* [Exercise directions]
All lines up to and including the one that contains "- Hunks 1405" are to be transcribed exactly, starting from the first line of the records.

* [Available data]

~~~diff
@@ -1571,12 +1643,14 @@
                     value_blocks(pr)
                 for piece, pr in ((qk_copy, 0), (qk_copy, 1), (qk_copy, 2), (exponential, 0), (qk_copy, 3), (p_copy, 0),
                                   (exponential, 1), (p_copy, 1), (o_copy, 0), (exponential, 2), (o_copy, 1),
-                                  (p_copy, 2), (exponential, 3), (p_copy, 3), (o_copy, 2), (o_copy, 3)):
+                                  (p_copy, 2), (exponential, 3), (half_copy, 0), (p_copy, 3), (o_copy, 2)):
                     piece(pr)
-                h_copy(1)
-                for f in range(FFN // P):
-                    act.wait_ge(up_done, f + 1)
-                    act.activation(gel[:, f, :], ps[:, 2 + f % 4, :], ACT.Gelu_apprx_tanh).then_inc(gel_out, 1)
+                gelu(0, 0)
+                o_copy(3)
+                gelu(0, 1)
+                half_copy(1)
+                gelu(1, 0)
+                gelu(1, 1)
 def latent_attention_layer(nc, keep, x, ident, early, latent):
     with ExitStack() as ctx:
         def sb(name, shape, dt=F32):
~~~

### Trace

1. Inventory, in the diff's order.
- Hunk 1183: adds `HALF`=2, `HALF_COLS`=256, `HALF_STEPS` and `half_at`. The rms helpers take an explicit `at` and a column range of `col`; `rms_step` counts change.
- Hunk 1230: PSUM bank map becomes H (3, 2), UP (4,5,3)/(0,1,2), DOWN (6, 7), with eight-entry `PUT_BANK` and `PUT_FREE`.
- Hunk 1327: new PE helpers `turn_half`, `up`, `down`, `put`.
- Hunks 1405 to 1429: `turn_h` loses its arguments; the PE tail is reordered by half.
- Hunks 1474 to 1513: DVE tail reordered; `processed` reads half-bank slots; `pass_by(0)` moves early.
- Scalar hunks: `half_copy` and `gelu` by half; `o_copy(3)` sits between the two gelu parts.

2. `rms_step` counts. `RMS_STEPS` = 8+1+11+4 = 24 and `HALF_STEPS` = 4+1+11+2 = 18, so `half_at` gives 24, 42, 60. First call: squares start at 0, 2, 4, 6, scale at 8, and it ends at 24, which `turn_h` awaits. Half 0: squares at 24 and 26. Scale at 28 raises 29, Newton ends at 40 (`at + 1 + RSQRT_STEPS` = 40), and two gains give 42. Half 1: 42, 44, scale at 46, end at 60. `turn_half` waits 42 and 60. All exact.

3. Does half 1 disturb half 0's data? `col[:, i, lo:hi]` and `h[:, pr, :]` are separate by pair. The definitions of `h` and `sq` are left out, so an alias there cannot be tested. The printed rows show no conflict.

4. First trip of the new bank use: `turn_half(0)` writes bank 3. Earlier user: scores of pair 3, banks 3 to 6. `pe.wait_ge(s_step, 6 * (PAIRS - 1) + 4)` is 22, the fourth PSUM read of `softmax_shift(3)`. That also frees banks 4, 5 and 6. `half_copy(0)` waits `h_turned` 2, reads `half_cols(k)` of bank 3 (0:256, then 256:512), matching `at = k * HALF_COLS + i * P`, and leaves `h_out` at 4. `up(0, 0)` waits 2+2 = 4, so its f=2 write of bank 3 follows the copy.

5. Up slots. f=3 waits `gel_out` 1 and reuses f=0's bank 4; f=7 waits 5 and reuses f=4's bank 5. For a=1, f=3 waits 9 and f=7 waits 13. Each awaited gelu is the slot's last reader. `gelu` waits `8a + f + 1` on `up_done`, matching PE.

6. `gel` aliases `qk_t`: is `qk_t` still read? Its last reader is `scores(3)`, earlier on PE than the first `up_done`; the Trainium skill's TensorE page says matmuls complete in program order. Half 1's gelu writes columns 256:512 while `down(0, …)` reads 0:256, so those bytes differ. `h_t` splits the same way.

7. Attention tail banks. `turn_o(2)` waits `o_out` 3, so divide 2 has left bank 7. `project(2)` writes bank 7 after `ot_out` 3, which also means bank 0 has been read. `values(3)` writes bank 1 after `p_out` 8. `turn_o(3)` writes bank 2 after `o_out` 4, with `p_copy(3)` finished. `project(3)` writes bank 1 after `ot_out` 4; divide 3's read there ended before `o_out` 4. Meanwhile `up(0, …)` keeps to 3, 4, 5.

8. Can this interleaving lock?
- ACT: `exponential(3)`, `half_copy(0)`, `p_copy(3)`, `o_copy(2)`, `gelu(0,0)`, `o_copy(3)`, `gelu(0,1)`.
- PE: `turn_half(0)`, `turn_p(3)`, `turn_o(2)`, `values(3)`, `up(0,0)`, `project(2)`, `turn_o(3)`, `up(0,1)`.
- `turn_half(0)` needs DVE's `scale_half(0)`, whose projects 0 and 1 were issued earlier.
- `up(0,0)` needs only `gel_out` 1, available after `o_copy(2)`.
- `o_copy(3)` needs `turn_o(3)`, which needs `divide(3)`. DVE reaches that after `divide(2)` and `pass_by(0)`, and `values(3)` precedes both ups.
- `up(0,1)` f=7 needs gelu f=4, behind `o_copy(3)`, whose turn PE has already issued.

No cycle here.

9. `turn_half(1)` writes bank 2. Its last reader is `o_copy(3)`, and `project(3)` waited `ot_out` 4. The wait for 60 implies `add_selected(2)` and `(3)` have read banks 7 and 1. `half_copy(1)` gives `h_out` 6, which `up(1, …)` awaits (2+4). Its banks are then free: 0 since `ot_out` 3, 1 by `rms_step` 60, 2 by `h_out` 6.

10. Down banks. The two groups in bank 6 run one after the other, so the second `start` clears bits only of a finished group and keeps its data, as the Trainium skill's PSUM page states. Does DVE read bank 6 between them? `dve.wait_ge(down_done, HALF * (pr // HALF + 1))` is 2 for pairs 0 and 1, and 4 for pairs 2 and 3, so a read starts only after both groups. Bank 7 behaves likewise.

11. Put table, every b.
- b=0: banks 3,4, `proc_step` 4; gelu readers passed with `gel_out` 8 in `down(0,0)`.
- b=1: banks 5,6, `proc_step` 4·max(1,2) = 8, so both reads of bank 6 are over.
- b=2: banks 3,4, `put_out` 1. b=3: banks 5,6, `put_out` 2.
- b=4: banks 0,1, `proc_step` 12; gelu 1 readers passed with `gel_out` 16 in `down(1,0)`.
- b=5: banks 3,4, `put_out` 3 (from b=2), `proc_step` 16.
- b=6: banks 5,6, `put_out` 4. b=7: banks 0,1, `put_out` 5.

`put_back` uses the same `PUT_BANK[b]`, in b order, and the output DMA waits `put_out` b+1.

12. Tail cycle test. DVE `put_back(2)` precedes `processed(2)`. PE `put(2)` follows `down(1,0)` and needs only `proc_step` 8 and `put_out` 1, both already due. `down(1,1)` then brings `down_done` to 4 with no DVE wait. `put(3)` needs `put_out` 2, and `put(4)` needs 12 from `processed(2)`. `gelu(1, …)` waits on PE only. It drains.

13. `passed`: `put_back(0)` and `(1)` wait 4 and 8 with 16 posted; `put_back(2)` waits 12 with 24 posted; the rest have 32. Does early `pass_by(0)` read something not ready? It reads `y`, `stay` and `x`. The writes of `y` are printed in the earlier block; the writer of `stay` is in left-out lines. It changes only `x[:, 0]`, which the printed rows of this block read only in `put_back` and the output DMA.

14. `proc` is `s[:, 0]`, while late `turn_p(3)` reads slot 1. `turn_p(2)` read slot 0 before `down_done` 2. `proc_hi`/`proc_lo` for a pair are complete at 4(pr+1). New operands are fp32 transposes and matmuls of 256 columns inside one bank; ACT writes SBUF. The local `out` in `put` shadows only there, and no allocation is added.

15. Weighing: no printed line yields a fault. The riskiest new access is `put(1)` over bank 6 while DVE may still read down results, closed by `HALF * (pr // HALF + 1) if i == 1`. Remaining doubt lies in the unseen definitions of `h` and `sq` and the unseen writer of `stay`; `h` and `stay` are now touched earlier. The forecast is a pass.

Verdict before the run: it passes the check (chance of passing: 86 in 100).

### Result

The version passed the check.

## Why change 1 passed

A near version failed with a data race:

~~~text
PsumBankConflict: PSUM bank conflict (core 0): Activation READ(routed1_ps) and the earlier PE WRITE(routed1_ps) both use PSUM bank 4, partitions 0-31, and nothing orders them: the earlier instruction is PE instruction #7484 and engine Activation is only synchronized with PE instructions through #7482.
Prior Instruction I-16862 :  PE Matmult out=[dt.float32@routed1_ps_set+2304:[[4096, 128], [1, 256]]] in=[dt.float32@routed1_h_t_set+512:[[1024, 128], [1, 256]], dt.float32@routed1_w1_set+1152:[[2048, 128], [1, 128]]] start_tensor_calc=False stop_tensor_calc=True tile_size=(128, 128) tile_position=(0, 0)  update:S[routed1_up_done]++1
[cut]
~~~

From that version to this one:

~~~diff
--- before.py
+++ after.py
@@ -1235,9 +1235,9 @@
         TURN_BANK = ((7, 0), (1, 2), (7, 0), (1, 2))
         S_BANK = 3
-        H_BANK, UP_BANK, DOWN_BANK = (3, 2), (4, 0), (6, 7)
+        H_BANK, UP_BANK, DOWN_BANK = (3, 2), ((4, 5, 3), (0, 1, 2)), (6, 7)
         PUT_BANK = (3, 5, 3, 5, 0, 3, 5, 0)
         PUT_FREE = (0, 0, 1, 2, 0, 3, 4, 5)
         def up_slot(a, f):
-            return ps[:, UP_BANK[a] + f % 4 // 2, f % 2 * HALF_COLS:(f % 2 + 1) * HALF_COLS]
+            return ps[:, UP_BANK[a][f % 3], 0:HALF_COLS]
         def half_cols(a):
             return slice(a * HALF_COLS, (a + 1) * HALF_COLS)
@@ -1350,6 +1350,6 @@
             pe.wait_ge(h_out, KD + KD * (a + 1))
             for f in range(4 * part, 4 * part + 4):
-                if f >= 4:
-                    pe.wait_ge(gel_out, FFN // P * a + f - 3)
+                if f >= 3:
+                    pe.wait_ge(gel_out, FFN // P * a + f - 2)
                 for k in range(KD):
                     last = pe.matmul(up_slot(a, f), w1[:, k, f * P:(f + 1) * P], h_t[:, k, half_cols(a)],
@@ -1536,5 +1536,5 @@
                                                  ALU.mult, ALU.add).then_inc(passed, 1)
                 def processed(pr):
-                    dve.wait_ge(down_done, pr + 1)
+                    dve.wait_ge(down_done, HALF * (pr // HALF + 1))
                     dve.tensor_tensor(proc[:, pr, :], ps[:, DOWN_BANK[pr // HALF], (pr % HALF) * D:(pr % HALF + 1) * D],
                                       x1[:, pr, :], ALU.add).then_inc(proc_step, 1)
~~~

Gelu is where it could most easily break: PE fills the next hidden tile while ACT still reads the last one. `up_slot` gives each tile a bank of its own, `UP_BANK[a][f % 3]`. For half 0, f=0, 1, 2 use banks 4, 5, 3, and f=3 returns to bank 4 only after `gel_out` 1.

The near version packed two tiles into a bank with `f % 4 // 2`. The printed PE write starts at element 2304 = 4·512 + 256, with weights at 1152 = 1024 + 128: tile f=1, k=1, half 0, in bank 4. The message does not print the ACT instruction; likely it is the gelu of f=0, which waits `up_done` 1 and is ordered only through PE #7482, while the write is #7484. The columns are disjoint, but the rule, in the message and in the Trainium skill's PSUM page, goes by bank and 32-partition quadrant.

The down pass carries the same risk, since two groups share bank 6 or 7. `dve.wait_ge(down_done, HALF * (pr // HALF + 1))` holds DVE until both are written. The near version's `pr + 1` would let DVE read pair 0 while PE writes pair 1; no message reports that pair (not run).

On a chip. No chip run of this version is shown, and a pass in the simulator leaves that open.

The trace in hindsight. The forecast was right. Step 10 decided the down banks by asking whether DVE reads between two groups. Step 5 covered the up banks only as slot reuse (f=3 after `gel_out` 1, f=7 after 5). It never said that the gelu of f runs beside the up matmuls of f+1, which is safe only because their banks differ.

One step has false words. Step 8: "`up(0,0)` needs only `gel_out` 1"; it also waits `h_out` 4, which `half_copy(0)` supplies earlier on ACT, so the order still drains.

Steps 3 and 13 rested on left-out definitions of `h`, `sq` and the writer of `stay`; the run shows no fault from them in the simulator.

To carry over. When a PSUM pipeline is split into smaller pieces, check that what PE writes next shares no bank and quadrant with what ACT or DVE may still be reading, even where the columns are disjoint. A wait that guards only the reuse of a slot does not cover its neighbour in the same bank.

* [Written solution]
~~~diff
@@ -1571,12 +1643,14 @@
                     value_blocks(pr)
                 for piece, pr in ((qk_copy, 0), (qk_copy, 1), (qk_copy, 2), (exponential, 0), (qk_copy, 3), (p_copy, 0),
                                   (exponential, 1), (p_copy, 1), (o_copy, 0), (exponential, 2), (o_copy, 1),
-                                  (p_copy, 2), (exponential, 3), (p_copy, 3), (o_copy, 2), (o_copy, 3)):
+                                  (p_copy, 2), (exponential, 3), (half_copy, 0), (p_copy, 3), (o_copy, 2)):
                     piece(pr)
-                h_copy(1)
-                for f in range(FFN // P):
-                    act.wait_ge(up_done, f + 1)
-                    act.activation(gel[:, f, :], ps[:, 2 + f % 4, :], ACT.Gelu_apprx_tanh).then_inc(gel_out, 1)
+                gelu(0, 0)
+                o_copy(3)
+                gelu(0, 1)
+                half_copy(1)
+                gelu(1, 0)
+                gelu(1, 1)
 def latent_attention_layer(nc, keep, x, ident, early, latent):
     with ExitStack() as ctx:
         def sb(name, shape, dt=F32):
~~~

### Trace

1. Inventory, in the diff's order.
- Hunk 1183: adds `HALF`=2, `HALF_COLS`=256, `HALF_STEPS` and `half_at`. The rms helpers take an explicit `at` and a column range of `col`; `rms_step` counts change.
- Hunk 1230: PSUM bank map becomes H (3, 2), UP (4,5,3)/(0,1,2), DOWN (6, 7), with eight-entry `PUT_BANK` and `PUT_FREE`.
- Hunk 1327: new PE helpers `turn_half`, `up`, `down`, `put`.
- Hunks 1405 to 1429: `turn_h` loses its arguments; the PE tail is reordered by half.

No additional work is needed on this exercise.